Both our upcoming offerings were filling up fast, and a community was forming around our work that felt like home.
Then I got the call in early October that Parker had been in an accident. The next day I booked a flight to Austin to join over 100 family members and friends who came to the hospital to pray for him and send him love. The next day he was gone.
This blow was not expected. It just felt tragic and sudden, and hard to make sense of.
Yet even though Parker has left his body, in many ways he feels more present than ever.
Since his passing dozens of people have shared stories of how Parker is still in relationship with them. He is still serving from the other side, sending words of encouragement, guidance, and unconditional love. I know I have often felt him, and he is always laughing and grinning ear to ear.
Yet without his physical presence the burden of carrying on feels heavier, and the path forward more lonely.
As I've thought about how to move forward in recent weeks the thought occurred to me to return to practicing law. That path seems comparatively safe and predictable. Yet whenever that thought has crossed my mind it has felt like I was crawling into my own grave.
Not long after Parker passed I asked our Huachuma Maestro Don Martin if he still felt called to make our pilgrimage in January. His response was, "Of course, Hermono. Let's continue walking the path that has been laid out for us."
That has become a sort of mantra for me since Parker’s passing.
So I’ll continue walking the path, and pray for grace. Come what may, as long as I have a body I will continue to serve the highest good the best way I know how.
Fear of discomfort, uncertainty, and lack of security hardly seem like worthy reasons to stop when the need for more awakened hearts beating in service to life is so great.
I'll keep walking the path Parker and I began together, being of service however I can wherever there is a calling.

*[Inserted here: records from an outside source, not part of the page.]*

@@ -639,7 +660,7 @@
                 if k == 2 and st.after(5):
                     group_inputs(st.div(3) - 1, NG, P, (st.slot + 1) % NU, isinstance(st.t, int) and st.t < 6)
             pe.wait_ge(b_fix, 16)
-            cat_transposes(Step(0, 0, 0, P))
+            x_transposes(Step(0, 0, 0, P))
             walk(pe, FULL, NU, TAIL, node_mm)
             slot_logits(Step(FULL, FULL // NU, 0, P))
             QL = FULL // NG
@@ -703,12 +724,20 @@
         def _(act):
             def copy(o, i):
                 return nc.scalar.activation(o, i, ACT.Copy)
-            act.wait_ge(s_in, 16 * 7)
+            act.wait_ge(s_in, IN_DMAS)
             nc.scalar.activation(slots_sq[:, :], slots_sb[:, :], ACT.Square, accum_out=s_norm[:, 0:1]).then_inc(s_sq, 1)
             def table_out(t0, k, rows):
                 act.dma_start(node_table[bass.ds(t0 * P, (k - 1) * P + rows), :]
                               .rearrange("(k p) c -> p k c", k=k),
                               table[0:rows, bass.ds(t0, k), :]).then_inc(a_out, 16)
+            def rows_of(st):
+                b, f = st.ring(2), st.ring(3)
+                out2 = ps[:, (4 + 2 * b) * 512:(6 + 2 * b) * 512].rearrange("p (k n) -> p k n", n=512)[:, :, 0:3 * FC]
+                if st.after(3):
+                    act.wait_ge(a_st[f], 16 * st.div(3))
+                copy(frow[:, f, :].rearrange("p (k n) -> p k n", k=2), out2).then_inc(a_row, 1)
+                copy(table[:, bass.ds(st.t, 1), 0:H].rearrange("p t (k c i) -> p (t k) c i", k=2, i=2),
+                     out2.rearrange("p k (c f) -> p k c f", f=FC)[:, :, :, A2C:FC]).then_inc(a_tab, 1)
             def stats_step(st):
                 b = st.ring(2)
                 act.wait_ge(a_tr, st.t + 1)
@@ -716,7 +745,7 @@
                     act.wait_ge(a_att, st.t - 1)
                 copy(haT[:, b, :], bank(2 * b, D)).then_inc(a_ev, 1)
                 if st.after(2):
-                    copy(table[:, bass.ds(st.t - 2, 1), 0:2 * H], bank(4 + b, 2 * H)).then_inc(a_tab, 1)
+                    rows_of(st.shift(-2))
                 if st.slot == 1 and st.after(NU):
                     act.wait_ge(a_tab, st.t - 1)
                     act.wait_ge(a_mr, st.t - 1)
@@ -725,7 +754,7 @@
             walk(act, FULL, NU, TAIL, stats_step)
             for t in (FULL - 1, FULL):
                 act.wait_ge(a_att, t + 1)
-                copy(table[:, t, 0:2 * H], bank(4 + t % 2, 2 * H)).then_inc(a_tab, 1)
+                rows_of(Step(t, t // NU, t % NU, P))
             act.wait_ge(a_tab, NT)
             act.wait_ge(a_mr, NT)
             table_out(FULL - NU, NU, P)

Parker and I shared a lot of dreams for the future. We were going to start another church soon, and hoped to one day have a healing sanctuary and live in intentional community. We believed the world could not be changed by force, but only by the beauty of our alternative.
So when Parker's family said they would like a place for people to make memorial gifts on his behalf it felt like a good time to make one of those dreams a reality. Before he passed, Parker and I had already settled on the name, vision, and initial Board of Directors for a new church, to serve as a container for the community forming around our work.
So on October 10, 2022 we filed the paperwork for The Infinite Way, Inc.
Parker left behind a vast network of friends, family, and spiritual brothers and sisters connected by the strands of his love and generosity. I pray that each of us carries forward that legacy with the same joy, optimism, and enthusiasm that Parker brought to everything he did.
May we all see the best in one another, and love one another into wholeness. May we be humble students, and generous with our praise. May we live as Parker did, “Para el bien de todos.”